● Dataset content
-*-

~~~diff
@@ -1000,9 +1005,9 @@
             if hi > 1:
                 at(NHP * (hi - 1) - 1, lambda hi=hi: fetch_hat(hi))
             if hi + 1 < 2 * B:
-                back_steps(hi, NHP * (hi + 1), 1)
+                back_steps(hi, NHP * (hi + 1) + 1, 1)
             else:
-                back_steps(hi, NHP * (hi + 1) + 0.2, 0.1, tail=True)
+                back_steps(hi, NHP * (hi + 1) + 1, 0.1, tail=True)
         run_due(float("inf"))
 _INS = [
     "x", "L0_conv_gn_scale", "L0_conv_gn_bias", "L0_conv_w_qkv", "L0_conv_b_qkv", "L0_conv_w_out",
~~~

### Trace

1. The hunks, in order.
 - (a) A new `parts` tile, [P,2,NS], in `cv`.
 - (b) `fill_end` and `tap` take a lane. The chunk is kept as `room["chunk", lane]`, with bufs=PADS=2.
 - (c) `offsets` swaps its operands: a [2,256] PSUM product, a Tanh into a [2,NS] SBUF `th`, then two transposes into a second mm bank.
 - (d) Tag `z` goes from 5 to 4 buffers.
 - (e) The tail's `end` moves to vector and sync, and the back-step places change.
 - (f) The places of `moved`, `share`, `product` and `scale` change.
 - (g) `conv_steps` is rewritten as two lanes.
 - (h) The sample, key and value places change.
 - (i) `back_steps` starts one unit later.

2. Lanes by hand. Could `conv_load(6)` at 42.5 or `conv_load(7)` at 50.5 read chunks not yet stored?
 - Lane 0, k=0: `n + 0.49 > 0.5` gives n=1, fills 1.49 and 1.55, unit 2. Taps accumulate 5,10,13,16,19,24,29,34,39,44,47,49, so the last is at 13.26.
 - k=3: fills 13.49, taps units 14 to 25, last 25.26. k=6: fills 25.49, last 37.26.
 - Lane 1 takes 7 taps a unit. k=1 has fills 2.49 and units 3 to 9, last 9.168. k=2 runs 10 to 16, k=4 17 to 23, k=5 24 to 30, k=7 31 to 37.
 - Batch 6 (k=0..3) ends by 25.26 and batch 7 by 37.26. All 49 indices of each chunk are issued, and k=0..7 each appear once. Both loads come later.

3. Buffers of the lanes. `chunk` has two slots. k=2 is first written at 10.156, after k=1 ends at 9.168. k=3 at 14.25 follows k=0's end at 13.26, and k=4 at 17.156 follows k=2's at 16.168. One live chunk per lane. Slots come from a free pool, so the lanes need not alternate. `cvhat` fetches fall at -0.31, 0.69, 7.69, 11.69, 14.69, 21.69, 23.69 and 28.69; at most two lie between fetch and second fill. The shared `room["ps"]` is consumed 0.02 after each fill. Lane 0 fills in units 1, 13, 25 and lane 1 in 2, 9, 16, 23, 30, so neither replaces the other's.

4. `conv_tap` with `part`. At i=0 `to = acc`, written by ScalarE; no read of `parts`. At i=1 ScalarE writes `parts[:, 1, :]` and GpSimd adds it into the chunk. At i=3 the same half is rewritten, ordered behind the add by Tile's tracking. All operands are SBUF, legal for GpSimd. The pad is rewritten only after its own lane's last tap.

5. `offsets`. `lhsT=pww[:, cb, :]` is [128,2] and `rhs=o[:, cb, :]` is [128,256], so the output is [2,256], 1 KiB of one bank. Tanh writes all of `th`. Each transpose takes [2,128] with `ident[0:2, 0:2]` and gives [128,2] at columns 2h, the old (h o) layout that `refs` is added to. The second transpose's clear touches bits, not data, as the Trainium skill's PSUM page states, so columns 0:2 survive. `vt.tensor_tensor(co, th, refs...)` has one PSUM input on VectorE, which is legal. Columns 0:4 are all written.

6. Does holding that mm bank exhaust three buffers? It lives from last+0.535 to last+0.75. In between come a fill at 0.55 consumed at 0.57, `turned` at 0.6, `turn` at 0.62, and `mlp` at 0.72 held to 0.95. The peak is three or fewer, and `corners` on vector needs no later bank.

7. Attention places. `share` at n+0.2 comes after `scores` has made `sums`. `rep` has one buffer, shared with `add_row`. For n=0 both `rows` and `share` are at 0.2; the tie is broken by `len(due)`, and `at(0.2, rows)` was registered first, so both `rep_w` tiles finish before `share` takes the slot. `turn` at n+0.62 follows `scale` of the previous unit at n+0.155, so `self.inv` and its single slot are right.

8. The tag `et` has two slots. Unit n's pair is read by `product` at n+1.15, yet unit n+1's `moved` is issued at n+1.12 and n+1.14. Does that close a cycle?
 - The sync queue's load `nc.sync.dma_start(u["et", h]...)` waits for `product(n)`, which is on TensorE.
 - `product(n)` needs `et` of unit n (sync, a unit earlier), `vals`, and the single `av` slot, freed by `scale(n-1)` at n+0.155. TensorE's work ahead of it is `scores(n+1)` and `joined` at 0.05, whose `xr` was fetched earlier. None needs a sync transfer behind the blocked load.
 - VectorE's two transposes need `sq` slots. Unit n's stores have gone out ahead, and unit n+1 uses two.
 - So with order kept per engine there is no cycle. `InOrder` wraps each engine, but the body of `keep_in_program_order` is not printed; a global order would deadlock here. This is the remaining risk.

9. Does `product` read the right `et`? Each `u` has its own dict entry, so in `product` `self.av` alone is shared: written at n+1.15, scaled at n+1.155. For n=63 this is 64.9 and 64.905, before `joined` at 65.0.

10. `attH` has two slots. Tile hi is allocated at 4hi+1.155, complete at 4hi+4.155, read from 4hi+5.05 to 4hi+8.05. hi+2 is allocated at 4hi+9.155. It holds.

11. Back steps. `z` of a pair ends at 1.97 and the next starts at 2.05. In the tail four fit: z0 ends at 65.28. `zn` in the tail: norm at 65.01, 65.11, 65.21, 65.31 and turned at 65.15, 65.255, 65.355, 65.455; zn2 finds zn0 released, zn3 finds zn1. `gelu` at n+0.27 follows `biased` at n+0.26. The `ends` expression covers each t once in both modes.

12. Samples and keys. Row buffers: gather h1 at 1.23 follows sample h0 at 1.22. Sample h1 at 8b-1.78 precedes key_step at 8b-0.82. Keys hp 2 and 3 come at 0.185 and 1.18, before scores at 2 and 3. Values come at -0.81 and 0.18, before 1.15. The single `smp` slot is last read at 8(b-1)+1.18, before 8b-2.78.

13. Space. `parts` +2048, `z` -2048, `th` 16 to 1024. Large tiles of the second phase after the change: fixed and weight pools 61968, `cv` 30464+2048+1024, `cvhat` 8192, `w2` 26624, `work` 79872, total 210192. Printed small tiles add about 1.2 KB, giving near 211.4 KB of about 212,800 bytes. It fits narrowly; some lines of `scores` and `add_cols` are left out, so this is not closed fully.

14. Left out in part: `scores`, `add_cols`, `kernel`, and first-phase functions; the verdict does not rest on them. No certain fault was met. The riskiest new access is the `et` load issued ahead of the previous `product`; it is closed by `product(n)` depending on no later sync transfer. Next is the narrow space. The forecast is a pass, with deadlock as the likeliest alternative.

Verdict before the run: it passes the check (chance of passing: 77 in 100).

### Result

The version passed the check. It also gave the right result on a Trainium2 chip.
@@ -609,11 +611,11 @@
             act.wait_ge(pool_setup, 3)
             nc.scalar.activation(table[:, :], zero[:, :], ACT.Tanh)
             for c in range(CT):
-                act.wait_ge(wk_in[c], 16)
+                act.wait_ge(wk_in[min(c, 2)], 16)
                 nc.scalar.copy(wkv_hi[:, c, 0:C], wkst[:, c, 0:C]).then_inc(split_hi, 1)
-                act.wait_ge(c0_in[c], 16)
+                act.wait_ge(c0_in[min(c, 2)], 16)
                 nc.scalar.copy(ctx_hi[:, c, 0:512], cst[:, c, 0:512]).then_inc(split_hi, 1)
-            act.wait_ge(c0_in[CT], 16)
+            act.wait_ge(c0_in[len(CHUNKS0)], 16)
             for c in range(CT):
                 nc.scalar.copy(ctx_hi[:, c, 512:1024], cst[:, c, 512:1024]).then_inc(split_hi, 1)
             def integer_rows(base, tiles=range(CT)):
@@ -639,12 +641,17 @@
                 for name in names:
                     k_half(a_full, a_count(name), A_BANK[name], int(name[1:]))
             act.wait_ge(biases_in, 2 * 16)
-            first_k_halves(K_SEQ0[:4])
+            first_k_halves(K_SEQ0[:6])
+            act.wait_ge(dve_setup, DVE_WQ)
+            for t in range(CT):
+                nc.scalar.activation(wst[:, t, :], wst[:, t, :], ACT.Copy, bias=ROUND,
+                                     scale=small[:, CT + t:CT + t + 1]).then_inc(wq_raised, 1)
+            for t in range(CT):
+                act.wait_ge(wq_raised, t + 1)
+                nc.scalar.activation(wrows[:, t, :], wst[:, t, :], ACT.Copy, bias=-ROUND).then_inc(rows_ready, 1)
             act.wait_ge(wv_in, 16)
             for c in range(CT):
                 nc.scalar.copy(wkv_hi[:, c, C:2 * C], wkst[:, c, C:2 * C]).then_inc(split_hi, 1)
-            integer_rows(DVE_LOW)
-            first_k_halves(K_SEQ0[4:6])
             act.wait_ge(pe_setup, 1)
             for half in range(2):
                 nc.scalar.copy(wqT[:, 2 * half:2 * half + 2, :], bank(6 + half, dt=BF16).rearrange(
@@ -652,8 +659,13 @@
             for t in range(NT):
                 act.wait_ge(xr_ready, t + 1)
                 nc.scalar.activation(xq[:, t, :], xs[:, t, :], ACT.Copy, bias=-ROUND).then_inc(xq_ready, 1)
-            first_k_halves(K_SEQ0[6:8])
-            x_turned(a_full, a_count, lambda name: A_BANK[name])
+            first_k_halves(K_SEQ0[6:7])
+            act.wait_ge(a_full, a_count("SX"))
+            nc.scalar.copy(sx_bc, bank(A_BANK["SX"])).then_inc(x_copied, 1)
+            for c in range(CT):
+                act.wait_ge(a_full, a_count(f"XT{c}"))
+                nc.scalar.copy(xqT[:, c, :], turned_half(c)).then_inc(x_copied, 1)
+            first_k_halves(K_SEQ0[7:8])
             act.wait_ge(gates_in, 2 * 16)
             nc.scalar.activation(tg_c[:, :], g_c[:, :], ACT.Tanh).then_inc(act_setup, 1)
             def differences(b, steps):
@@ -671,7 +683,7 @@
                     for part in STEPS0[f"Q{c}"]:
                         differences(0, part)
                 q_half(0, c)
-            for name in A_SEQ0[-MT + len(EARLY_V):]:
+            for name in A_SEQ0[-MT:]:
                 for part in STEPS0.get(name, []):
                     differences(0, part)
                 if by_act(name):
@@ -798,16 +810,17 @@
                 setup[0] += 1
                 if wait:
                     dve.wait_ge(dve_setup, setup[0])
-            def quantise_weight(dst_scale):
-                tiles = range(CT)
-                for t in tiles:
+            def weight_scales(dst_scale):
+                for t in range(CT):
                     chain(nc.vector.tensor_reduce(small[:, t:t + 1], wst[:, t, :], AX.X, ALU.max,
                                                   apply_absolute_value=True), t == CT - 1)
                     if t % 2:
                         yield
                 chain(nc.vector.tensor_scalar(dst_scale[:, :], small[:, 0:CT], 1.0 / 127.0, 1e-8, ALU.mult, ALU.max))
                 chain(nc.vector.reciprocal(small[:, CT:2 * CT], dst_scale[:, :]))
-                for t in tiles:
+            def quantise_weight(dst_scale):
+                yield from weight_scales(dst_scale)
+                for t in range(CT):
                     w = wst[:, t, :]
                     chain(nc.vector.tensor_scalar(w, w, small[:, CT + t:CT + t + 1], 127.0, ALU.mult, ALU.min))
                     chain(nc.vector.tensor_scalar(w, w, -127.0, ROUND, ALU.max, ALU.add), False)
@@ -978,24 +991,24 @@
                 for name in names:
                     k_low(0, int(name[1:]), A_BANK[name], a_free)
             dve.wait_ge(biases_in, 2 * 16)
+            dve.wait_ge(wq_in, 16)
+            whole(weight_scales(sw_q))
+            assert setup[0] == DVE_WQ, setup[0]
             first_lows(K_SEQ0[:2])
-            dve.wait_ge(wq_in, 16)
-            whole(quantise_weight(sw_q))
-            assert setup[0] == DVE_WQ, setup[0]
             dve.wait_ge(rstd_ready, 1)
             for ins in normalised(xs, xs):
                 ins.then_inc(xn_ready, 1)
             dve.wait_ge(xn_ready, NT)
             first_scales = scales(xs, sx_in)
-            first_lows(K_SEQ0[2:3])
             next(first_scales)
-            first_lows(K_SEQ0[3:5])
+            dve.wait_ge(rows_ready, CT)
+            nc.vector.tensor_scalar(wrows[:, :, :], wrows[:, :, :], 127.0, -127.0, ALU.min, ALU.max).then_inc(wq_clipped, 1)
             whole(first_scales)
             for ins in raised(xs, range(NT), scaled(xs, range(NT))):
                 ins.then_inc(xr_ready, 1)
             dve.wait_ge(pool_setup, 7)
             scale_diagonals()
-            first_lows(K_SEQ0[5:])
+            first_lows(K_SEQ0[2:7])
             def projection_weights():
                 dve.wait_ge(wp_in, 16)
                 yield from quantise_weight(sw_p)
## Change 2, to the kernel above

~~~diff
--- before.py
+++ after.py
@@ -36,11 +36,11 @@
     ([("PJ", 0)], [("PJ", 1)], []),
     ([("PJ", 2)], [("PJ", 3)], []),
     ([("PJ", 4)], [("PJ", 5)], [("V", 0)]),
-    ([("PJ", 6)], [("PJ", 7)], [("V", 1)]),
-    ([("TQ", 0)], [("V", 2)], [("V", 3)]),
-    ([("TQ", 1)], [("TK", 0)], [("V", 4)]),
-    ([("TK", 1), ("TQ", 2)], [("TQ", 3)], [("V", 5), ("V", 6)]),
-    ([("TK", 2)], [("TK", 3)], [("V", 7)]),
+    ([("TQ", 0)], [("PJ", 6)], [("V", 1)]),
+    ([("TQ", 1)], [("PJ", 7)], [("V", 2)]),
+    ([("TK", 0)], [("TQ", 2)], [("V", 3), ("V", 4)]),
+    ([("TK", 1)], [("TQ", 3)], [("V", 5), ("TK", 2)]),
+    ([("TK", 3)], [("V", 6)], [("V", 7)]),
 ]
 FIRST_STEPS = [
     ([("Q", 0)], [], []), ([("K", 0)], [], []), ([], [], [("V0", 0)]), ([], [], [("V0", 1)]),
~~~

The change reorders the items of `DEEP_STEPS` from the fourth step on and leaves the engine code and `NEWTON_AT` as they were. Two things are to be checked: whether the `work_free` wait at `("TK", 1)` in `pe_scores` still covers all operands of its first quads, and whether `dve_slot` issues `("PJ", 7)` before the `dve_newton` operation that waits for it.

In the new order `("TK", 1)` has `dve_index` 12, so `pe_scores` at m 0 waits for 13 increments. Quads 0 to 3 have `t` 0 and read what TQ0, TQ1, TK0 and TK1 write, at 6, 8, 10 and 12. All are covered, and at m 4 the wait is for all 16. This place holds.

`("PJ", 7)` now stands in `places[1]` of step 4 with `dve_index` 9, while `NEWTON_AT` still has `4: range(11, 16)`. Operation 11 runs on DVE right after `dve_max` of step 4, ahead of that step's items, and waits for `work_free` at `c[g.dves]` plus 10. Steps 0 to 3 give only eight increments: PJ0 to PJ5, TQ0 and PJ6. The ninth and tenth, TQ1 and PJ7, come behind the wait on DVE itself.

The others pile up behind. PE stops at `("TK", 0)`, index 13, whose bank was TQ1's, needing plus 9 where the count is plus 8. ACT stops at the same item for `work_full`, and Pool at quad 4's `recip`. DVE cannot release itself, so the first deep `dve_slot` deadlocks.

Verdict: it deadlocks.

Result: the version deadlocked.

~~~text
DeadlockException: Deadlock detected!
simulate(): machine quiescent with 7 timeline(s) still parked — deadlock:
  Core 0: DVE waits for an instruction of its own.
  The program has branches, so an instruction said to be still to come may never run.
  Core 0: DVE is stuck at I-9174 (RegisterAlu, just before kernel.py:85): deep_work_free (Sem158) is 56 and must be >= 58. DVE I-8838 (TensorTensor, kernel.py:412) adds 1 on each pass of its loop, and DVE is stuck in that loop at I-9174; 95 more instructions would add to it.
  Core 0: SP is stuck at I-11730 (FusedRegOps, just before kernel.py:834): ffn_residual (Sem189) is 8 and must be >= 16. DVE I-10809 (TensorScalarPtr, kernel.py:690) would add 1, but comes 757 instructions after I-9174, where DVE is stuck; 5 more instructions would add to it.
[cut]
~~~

-*-

All lines from the beginning of the listing through the one with "- Batch 6 (k=0..3)" are to be restated word for word, and only those.

● Solution to this exercise
~~~diff
@@ -1000,9 +1005,9 @@
             if hi > 1:
                 at(NHP * (hi - 1) - 1, lambda hi=hi: fetch_hat(hi))
             if hi + 1 < 2 * B:
-                back_steps(hi, NHP * (hi + 1), 1)
+                back_steps(hi, NHP * (hi + 1) + 1, 1)
             else:
-                back_steps(hi, NHP * (hi + 1) + 0.2, 0.1, tail=True)
+                back_steps(hi, NHP * (hi + 1) + 1, 0.1, tail=True)
         run_due(float("inf"))
 _INS = [
     "x", "L0_conv_gn_scale", "L0_conv_gn_bias", "L0_conv_w_qkv", "L0_conv_b_qkv", "L0_conv_w_out",
~~~

### Trace

1. The hunks, in order.
 - (a) A new `parts` tile, [P,2,NS], in `cv`.
 - (b) `fill_end` and `tap` take a lane. The chunk is kept as `room["chunk", lane]`, with bufs=PADS=2.
 - (c) `offsets` swaps its operands: a [2,256] PSUM product, a Tanh into a [2,NS] SBUF `th`, then two transposes into a second mm bank.
 - (d) Tag `z` goes from 5 to 4 buffers.
 - (e) The tail's `end` moves to vector and sync, and the back-step places change.
 - (f) The places of `moved`, `share`, `product` and `scale` change.
 - (g) `conv_steps` is rewritten as two lanes.
 - (h) The sample, key and value places change.
 - (i) `back_steps` starts one unit later.

2. Lanes by hand. Could `conv_load(6)` at 42.5 or `conv_load(7)` at 50.5 read chunks not yet stored?
 - Lane 0, k=0: `n + 0.49 > 0.5` gives n=1, fills 1.49 and 1.55, unit 2. Taps accumulate 5,10,13,16,19,24,29,34,39,44,47,49, so the last is at 13.26.
 - k=3: fills 13.49, taps units 14 to 25, last 25.26. k=6: fills 25.49, last 37.26.
 - Lane 1 takes 7 taps a unit. k=1 has fills 2.49 and units 3 to 9, last 9.168. k=2 runs 10 to 16, k=4 17 to 23, k=5 24 to 30, k=7 31 to 37.
 - Batch 6 (k=0..3) ends by 25.26 and batch 7 by 37.26. All 49 indices of each chunk are issued, and k=0..7 each appear once. Both loads come later.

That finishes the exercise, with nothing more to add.